# [ASSIGNMENT]
The records below hold a stretch from the line with "What stands on" through the line with "106.4 us, 90% |"; return exactly those lines, ends included, and nothing more.

# [Source records]

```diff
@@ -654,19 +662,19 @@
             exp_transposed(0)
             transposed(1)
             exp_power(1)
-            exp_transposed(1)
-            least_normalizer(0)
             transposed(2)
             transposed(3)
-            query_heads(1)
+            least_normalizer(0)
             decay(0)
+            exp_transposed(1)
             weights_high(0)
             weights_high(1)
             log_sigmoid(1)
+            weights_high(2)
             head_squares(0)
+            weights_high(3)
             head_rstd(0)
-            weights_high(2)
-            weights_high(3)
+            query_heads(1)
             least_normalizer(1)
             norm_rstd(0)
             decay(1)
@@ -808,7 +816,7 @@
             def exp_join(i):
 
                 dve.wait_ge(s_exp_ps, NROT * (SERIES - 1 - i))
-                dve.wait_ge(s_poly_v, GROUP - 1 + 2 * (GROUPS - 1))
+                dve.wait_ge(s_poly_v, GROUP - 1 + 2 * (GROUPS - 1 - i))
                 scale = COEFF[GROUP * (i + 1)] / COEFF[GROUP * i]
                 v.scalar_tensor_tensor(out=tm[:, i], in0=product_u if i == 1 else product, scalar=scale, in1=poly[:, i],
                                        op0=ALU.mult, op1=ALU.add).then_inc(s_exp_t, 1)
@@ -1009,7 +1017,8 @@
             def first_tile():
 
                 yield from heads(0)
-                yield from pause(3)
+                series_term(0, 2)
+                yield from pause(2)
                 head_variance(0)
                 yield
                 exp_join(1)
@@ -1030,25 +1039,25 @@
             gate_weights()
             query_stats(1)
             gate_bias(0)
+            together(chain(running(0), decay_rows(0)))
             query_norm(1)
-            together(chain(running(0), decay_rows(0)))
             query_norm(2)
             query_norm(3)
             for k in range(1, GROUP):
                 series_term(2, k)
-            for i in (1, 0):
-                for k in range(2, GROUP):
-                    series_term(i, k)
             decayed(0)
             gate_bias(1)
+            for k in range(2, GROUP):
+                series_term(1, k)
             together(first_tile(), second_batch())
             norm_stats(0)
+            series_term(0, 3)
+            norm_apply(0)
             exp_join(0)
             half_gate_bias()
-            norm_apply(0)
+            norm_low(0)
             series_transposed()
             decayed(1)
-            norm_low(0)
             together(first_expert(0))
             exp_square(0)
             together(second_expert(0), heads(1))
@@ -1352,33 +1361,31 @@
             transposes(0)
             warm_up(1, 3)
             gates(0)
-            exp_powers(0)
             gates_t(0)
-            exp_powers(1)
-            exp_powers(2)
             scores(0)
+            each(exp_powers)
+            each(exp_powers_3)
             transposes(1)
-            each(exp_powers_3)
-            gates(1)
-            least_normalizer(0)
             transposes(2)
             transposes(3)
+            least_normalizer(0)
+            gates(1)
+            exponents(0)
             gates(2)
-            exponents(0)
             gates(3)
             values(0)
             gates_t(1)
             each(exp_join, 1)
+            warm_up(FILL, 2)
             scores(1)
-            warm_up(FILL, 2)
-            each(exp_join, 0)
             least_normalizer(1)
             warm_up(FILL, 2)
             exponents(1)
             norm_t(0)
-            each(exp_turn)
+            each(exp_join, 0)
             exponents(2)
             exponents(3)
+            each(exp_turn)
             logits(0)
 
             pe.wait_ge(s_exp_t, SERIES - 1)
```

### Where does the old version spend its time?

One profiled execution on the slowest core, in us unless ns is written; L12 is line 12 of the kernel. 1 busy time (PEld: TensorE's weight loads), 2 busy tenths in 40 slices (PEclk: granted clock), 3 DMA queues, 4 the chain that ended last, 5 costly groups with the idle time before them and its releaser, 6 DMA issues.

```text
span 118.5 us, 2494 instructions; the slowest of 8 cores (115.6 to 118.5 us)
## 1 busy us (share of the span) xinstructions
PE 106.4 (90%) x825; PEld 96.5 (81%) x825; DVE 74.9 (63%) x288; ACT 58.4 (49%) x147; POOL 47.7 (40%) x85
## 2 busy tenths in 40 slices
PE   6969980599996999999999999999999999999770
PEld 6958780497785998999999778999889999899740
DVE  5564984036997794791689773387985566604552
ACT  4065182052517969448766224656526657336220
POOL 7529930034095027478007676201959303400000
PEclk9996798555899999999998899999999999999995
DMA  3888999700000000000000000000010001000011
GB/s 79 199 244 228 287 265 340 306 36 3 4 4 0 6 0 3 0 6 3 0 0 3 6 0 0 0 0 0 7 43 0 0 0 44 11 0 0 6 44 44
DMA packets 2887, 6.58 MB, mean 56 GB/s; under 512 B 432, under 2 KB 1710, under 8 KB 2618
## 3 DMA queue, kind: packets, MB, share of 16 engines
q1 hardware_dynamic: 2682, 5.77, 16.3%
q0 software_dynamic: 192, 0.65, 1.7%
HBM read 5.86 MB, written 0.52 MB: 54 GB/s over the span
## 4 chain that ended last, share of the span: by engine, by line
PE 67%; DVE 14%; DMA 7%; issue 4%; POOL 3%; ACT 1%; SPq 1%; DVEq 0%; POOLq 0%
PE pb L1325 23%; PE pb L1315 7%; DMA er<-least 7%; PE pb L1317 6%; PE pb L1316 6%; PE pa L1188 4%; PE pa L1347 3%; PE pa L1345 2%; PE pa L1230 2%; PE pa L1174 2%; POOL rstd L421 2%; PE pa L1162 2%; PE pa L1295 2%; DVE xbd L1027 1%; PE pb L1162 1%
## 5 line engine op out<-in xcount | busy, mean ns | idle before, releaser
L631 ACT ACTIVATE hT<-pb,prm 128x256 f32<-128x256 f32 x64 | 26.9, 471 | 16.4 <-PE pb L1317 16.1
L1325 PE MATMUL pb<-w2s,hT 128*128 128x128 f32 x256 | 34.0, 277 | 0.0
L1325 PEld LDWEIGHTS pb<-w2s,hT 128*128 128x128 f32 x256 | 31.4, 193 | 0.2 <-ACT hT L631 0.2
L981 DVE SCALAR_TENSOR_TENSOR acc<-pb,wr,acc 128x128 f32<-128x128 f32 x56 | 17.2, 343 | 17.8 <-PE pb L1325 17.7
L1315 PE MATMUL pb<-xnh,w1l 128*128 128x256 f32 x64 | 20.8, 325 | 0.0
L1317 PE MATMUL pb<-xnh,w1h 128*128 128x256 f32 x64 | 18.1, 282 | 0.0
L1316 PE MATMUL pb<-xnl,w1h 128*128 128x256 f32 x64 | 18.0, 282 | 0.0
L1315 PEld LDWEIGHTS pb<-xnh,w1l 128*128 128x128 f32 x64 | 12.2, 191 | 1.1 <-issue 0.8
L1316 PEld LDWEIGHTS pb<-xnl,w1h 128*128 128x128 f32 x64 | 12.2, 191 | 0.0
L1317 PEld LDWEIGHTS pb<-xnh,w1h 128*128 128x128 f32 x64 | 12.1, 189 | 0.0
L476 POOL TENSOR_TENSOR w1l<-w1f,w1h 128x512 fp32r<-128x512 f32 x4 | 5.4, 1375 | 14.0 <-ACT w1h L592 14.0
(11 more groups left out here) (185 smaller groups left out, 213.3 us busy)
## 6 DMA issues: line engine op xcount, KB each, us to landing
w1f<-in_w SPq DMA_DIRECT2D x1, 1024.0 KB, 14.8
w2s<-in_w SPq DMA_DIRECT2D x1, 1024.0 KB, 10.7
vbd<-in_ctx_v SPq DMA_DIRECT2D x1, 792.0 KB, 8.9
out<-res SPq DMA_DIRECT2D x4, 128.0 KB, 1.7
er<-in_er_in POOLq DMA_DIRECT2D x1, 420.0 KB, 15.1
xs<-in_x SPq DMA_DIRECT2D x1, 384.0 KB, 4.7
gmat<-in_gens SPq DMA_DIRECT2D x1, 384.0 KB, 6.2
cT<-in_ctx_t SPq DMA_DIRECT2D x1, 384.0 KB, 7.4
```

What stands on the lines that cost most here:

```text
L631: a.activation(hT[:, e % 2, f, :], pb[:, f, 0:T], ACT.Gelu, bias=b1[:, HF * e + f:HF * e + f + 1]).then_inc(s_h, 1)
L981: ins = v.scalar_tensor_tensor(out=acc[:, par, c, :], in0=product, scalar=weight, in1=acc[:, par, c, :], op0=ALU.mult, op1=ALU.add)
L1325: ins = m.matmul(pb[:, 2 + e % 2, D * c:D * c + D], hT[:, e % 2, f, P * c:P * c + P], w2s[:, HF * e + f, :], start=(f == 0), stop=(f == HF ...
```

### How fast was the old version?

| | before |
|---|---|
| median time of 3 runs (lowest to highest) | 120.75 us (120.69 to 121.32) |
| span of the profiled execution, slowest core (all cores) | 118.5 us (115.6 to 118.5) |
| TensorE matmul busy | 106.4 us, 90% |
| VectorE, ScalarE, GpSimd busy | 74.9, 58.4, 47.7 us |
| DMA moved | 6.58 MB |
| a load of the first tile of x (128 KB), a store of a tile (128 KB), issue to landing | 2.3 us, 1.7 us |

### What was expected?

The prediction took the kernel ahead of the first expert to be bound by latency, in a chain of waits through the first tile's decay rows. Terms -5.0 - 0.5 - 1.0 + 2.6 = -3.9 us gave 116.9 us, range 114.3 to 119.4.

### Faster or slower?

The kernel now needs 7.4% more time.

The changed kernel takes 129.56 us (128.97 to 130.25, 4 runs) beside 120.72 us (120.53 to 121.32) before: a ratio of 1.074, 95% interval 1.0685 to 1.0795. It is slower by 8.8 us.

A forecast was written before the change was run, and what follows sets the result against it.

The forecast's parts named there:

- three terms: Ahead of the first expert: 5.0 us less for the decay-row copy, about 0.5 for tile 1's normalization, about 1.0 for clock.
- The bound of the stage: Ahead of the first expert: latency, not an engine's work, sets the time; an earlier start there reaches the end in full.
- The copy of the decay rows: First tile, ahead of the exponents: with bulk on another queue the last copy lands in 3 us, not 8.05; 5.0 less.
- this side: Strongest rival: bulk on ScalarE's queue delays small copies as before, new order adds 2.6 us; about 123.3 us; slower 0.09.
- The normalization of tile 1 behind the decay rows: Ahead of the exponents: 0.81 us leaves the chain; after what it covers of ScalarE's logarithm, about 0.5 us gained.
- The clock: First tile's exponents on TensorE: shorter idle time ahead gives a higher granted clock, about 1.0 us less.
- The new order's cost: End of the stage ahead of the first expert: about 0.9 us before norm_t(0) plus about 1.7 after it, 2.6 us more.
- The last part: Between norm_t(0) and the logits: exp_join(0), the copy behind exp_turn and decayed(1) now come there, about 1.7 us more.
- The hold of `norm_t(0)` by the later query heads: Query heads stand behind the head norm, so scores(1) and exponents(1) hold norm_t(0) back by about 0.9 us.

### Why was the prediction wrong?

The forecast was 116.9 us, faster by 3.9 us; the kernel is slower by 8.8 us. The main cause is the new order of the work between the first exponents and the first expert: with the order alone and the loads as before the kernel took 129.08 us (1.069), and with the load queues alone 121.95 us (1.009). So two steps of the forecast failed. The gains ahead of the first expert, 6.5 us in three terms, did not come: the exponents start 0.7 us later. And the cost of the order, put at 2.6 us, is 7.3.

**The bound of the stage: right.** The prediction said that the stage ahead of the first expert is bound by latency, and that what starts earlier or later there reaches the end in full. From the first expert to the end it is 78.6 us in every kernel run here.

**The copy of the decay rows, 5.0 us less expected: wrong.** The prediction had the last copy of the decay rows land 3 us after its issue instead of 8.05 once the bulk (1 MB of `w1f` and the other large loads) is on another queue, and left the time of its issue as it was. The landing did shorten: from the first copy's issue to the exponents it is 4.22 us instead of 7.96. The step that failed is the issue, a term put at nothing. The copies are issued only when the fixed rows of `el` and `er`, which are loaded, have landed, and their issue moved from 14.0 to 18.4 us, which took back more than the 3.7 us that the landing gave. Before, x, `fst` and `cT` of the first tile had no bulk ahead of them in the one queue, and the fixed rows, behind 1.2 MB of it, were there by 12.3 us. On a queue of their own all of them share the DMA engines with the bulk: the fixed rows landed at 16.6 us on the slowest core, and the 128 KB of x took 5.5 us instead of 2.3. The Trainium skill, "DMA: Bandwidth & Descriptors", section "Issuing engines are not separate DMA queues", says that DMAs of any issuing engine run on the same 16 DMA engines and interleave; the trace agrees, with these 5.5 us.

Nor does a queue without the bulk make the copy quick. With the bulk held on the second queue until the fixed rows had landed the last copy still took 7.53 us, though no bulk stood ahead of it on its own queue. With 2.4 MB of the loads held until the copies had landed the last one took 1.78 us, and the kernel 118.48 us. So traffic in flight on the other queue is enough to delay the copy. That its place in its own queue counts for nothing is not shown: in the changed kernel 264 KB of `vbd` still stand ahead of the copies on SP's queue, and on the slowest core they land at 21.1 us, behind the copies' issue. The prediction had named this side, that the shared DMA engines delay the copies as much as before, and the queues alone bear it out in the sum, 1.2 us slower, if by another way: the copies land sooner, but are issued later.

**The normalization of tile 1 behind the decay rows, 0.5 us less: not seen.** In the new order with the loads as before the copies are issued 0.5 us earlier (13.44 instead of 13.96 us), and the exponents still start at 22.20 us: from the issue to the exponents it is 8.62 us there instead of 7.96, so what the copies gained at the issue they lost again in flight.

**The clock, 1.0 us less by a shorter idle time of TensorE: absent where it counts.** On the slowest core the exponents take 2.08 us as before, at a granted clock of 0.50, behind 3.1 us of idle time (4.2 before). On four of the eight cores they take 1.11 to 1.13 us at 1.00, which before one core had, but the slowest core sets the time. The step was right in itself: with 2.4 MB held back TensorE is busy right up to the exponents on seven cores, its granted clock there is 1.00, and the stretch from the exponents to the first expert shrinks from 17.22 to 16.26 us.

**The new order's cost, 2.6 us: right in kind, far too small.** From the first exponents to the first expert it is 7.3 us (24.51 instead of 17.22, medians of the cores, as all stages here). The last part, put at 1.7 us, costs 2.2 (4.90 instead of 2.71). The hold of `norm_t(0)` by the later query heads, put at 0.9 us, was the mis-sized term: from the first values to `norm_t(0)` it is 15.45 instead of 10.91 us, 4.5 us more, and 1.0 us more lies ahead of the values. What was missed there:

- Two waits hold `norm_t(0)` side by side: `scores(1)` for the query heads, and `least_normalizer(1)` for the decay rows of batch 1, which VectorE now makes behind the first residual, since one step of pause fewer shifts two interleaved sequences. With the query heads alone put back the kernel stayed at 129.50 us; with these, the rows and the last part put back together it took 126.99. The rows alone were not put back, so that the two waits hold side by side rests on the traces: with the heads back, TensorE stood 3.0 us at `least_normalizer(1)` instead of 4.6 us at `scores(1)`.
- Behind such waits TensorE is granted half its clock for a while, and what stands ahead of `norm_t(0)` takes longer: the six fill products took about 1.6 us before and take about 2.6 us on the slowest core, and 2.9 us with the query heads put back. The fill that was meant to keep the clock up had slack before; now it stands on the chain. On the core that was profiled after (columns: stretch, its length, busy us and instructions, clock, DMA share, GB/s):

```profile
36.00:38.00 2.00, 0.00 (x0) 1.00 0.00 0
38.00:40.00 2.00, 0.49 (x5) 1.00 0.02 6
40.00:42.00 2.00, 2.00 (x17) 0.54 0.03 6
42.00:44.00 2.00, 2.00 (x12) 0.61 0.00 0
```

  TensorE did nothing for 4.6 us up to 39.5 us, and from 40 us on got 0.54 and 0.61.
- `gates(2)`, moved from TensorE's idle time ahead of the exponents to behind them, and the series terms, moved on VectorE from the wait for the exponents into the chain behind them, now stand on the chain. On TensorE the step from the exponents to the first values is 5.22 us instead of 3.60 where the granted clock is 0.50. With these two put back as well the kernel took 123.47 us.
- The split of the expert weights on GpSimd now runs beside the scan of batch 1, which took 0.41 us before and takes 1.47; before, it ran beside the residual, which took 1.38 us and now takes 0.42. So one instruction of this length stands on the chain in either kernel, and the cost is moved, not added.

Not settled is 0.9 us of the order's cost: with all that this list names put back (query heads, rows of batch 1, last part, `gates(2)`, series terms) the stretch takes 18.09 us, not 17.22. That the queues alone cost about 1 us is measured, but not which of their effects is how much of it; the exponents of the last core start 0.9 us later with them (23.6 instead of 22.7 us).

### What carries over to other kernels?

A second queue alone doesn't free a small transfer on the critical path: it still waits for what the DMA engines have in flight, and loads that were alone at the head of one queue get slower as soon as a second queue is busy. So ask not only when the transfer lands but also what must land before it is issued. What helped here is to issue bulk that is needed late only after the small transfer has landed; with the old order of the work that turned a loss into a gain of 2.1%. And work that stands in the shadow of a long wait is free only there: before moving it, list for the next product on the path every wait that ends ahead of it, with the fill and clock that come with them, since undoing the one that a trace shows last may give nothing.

# [YOUR SOLUTION]
What stands on the lines that cost most here:

```text
L631: a.activation(hT[:, e % 2, f, :], pb[:, f, 0:T], ACT.Gelu, bias=b1[:, HF * e + f:HF * e + f + 1]).then_inc(s_h, 1)
L981: ins = v.scalar_tensor_tensor(out=acc[:, par, c, :], in0=product, scalar=weight, in1=acc[:, par, c, :], op0=ALU.mult, op1=ALU.add)
L1325: ins = m.matmul(pb[:, 2 + e % 2, D * c:D * c + D], hT[:, e % 2, f, P * c:P * c + P], w2s[:, HF * e + f, :], start=(f == 0), stop=(f == HF ...
```

### How fast was the old version?

| | before |
|---|---|
| median time of 3 runs (lowest to highest) | 120.75 us (120.69 to 121.32) |
| span of the profiled execution, slowest core (all cores) | 118.5 us (115.6 to 118.5) |
| TensorE matmul busy | 106.4 us, 90% |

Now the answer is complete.